这些年,刘霄早已认命,也习惯了甚少追忆往事。但自从刘壤回京,他们两个纠缠往复,解不开死结,也放不下执念,互相折磨的日子……他真的活够了。
刘霄阖上眼帘,牙关打颤。
刘壤更气了,“怎么,被我说中了,兄长恼羞成怒,不愿看我这张不再鲜嫩的面孔?”他酸溜溜地口不择言,“小世子的确生得好,可人家身尊位贵,瞧得上你这个落魄的瘸子吗?哦,对了,我怎么忘记了,兄长才高八斗学富五车,不靠色相示人。不过,”刘霄恶劣地如毒蛇吐信,“那小子毛都没长齐呢,你确定他能满足你?”
“刘壤!”刘霄怒目,“粗俗!龌龊!你要说我便说,莫要攀扯无辜之人,世子只是个孩子,你给自己积点口德。”
每每见刘壤在他面前绷不住那一副波澜不惊的神色,露出暴怒的情绪来,刘壤满足之余,又忍不住悲哀。时至今日,他再也得不到这人一个笑脸一句关切的话语,那便让他恨之入骨也好,总强过陌路殊途,两不相干。
“孩子?”刘壤冷笑,“谁还不曾是个孩子?我这满面风霜一身伤痕,为谁而来?如今遭人嫌弃,兄长良心何在?况且,我这辈子注定断子绝孙,积的哪门子的德,给谁啊?”

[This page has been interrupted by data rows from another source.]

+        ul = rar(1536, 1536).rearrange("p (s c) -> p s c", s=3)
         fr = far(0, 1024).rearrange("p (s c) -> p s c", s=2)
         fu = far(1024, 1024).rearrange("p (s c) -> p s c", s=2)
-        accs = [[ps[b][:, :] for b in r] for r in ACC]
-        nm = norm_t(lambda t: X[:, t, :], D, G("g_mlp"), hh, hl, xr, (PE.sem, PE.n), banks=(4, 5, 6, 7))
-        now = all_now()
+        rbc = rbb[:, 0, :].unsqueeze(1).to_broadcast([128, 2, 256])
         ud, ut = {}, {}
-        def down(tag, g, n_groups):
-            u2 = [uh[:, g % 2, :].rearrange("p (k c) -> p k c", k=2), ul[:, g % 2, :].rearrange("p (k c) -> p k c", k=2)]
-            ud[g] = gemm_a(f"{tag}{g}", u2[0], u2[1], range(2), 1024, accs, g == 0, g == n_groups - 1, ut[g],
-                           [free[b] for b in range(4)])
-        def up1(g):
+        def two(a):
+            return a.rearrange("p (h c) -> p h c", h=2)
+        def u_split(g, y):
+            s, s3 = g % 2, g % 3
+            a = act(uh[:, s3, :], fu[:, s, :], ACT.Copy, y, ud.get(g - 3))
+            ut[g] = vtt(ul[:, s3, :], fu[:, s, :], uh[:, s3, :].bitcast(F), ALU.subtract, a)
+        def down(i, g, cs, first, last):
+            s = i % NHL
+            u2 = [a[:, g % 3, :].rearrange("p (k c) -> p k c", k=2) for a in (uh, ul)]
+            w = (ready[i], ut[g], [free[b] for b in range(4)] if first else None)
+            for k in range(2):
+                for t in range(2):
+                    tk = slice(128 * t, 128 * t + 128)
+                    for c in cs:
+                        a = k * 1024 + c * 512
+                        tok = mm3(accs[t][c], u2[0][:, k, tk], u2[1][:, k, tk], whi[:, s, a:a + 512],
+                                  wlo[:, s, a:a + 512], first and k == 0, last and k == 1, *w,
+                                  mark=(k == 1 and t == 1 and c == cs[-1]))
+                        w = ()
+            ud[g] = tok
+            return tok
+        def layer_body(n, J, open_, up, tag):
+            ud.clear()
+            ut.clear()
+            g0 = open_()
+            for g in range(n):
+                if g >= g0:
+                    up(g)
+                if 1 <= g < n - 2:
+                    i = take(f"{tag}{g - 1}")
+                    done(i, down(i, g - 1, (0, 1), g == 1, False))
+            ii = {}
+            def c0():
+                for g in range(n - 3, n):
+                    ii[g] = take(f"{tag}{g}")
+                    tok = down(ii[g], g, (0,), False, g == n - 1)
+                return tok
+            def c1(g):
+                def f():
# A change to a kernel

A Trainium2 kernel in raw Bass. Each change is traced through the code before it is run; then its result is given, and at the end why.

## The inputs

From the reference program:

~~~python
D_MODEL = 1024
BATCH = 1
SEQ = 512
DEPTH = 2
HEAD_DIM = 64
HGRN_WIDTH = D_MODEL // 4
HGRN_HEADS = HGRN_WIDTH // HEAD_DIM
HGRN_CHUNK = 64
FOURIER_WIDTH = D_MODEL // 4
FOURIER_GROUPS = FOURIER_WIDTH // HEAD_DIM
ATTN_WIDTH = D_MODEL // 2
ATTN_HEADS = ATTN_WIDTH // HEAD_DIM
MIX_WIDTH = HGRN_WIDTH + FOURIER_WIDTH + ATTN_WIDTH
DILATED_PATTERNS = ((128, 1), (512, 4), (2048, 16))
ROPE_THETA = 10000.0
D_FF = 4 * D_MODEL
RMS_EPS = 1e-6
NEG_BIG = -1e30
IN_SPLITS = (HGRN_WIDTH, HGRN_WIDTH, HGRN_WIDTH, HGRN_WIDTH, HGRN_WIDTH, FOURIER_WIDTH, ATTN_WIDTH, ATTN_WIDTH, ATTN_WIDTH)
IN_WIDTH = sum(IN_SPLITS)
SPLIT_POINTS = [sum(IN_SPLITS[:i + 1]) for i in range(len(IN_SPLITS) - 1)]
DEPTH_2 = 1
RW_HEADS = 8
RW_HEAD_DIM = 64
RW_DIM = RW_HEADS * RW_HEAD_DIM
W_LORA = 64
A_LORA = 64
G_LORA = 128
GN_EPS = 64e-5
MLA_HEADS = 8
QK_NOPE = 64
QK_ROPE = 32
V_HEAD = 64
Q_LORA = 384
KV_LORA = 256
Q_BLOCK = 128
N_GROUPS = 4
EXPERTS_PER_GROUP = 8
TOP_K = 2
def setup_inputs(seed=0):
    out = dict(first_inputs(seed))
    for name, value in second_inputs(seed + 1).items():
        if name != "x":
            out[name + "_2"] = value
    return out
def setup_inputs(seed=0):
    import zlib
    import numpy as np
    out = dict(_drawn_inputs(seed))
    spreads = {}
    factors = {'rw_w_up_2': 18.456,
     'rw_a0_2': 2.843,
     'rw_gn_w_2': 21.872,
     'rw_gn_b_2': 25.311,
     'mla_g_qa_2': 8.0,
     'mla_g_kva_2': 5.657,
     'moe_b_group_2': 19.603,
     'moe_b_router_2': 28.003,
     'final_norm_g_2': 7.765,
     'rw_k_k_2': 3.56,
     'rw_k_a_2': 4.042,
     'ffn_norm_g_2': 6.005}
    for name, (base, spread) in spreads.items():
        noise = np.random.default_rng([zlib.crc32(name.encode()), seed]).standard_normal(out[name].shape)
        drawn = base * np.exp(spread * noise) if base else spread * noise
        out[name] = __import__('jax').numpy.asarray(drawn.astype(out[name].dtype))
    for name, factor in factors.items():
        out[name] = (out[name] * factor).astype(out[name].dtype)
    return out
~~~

刘霄的心被他一字一句戳得血肉模糊,刘壤并非天生断袖,是自己误了他,罪无可恕。
他软下声来,“你正值大好年华,说什么断子绝孙的话。”
刘壤总是控制不住地想要激怒他,却也从来对刘霄的一丝一毫示弱无法抵挡。
刘壤伸出一只手指勾开刘霄的衣领,另一只手掀开外袍滑进中衣,他贴过去,齿尖顺着下颌滑落,在刘霄喉结上恶狠狠地磨着牙,“兄长明明知道,我初尝云雨之事便是与你,这辈子只有你,我不可能对女人YING得起来。”
“起开。”刘霄无力地推他,“庭院之中,成何体统。”
刘壤自说自话,“若是兄长能生,咱们大约早就儿孙满堂了。”
刘霄刷地一下满面通红,被挑开的外衫下露出的肩颈也如抹了上好的胭脂一般,白里透红。哪怕经年磋磨,他始终受不得这些荤话。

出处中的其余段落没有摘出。